Data entries:
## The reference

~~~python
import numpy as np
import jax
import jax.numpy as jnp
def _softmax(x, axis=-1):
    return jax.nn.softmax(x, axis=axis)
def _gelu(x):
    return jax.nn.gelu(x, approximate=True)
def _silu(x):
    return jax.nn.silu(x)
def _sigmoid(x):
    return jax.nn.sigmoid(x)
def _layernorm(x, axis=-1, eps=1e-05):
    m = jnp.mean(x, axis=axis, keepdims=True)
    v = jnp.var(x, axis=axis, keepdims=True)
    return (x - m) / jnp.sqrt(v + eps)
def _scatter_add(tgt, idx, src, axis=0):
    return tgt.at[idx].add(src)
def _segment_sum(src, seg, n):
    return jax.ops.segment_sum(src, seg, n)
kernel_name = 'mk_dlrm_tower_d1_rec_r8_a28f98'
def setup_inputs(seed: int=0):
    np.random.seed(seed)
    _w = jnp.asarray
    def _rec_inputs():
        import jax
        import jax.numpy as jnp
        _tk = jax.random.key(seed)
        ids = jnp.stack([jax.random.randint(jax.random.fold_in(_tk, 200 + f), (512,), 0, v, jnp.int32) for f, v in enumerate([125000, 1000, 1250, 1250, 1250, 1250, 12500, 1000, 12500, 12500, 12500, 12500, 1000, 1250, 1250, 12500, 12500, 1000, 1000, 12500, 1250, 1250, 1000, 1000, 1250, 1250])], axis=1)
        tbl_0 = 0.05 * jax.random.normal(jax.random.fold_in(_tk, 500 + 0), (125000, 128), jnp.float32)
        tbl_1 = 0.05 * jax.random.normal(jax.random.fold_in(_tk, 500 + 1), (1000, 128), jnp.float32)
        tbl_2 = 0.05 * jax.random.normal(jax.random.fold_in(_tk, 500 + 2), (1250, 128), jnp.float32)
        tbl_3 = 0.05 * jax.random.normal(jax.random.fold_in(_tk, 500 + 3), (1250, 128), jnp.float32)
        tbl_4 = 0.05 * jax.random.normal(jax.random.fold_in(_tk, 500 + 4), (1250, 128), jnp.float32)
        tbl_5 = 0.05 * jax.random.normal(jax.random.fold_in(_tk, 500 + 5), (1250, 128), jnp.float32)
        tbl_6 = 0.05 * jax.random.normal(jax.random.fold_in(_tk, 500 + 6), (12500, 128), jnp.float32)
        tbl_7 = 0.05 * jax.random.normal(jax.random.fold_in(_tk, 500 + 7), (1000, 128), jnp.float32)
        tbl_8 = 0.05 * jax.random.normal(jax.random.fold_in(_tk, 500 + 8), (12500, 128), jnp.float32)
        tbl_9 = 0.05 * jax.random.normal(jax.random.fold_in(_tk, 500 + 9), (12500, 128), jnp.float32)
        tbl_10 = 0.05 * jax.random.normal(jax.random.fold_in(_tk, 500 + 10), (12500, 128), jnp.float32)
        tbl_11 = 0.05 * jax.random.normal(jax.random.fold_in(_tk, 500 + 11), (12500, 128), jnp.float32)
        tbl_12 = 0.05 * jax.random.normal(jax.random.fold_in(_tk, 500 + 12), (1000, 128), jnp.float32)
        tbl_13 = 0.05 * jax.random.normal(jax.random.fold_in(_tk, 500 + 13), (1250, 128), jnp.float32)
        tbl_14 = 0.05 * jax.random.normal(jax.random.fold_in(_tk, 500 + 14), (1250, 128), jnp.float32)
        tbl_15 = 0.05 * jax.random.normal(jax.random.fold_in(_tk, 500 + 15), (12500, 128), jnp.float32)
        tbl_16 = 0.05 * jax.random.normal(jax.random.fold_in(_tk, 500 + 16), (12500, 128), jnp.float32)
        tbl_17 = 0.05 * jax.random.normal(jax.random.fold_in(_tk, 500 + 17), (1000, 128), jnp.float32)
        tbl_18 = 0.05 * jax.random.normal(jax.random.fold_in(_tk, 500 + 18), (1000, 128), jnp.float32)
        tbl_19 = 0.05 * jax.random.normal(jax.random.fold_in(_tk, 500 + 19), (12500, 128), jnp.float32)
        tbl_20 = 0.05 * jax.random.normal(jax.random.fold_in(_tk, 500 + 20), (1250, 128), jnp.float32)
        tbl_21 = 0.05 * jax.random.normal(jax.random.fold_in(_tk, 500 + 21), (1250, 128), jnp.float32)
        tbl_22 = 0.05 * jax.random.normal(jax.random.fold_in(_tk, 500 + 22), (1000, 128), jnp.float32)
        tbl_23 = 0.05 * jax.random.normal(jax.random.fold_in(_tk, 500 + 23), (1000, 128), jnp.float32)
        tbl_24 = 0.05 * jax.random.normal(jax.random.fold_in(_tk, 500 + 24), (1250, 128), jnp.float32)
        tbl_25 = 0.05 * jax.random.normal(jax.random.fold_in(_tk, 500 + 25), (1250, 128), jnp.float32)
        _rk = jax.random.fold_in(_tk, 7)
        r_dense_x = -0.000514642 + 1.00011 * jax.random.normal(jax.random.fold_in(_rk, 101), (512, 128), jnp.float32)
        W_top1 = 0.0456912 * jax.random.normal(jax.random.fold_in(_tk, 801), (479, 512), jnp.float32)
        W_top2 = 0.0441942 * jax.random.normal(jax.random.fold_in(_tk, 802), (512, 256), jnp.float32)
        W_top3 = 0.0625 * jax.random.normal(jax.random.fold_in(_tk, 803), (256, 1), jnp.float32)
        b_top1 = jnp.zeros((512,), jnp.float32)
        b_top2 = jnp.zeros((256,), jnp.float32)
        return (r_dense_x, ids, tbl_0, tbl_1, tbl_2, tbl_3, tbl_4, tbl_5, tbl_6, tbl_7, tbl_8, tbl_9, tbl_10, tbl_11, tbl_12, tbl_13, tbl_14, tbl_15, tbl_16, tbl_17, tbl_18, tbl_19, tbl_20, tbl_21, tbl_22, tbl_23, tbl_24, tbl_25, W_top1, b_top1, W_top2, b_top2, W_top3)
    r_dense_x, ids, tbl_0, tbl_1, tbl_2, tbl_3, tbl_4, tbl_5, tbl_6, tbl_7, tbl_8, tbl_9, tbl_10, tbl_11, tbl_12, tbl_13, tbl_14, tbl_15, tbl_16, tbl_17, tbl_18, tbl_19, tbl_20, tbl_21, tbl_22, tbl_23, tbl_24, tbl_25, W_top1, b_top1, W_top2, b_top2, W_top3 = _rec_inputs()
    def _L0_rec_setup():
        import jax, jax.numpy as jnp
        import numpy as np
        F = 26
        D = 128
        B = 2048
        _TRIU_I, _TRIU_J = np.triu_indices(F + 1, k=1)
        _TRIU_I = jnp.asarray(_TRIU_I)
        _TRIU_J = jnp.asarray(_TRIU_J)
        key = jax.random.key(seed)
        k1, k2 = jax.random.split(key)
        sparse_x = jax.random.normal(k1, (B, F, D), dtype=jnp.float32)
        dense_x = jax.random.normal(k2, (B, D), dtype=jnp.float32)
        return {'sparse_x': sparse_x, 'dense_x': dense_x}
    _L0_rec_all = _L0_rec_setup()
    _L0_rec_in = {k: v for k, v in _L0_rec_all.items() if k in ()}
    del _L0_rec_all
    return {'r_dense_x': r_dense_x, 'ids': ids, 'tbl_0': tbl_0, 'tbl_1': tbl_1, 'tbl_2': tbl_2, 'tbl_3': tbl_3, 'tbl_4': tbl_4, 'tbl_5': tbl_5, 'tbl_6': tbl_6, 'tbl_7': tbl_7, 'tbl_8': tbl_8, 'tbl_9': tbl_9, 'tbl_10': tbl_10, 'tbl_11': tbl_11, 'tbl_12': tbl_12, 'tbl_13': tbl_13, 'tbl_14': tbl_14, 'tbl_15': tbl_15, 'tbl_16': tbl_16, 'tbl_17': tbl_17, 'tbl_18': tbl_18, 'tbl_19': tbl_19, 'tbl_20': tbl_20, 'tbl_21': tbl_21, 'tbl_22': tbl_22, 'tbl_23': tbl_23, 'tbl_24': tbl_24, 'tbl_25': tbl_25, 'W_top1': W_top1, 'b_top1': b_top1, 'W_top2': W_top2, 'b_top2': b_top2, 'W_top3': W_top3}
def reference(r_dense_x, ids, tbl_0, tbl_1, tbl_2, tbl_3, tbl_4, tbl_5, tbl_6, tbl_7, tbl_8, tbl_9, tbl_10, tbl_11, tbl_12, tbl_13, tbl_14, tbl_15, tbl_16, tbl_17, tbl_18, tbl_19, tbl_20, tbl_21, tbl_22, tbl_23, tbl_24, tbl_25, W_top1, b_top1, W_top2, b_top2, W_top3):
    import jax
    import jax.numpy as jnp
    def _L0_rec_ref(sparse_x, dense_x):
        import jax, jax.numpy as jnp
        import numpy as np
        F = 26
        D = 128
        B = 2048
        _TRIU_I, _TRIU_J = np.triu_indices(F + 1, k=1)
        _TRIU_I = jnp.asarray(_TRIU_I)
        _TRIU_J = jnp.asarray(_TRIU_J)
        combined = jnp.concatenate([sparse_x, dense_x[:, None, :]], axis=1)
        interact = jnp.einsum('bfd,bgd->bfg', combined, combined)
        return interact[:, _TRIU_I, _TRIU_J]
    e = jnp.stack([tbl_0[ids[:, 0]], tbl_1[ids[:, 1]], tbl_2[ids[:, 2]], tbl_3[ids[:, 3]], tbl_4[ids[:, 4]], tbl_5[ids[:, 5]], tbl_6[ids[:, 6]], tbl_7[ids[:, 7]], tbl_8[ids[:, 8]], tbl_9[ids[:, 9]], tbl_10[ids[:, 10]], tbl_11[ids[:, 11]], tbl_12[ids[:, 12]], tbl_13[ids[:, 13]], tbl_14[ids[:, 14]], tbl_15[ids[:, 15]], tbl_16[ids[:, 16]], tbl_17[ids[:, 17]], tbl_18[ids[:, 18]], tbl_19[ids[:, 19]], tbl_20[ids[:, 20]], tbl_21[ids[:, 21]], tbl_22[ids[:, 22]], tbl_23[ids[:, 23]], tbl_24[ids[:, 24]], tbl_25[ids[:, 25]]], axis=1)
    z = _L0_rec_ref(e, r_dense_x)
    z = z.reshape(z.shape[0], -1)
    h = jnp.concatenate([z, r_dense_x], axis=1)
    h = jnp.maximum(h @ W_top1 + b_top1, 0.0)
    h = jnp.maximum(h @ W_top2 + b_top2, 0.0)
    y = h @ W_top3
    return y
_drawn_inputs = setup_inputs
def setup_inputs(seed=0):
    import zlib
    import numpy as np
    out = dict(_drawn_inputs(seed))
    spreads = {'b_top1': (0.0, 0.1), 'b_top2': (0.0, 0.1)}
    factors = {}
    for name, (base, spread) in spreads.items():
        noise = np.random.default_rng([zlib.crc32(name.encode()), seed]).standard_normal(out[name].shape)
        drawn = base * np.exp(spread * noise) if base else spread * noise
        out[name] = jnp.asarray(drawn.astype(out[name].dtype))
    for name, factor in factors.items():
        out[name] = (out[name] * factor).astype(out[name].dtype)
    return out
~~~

Problem — Set down the lines above exactly as written. Begin at the line containing "out = dict(_drawn_inputs(seed))" and stop after the last line.

Solution to this problem —
    out = dict(_drawn_inputs(seed))
    spreads = {'b_top1': (0.0, 0.1), 'b_top2': (0.0, 0.1)}
    factors = {}
    for name, (base, spread) in spreads.items():
        noise = np.random.default_rng([zlib.crc32(name.encode()), seed]).standard_normal(out[name].shape)
        drawn = base * np.exp(spread * noise) if base else spread * noise
        out[name] = jnp.asarray(drawn.astype(out[name].dtype))
    for name, factor in factors.items():
        out[name] = (out[name] * factor).astype(out[name].dtype)
    return out
~~~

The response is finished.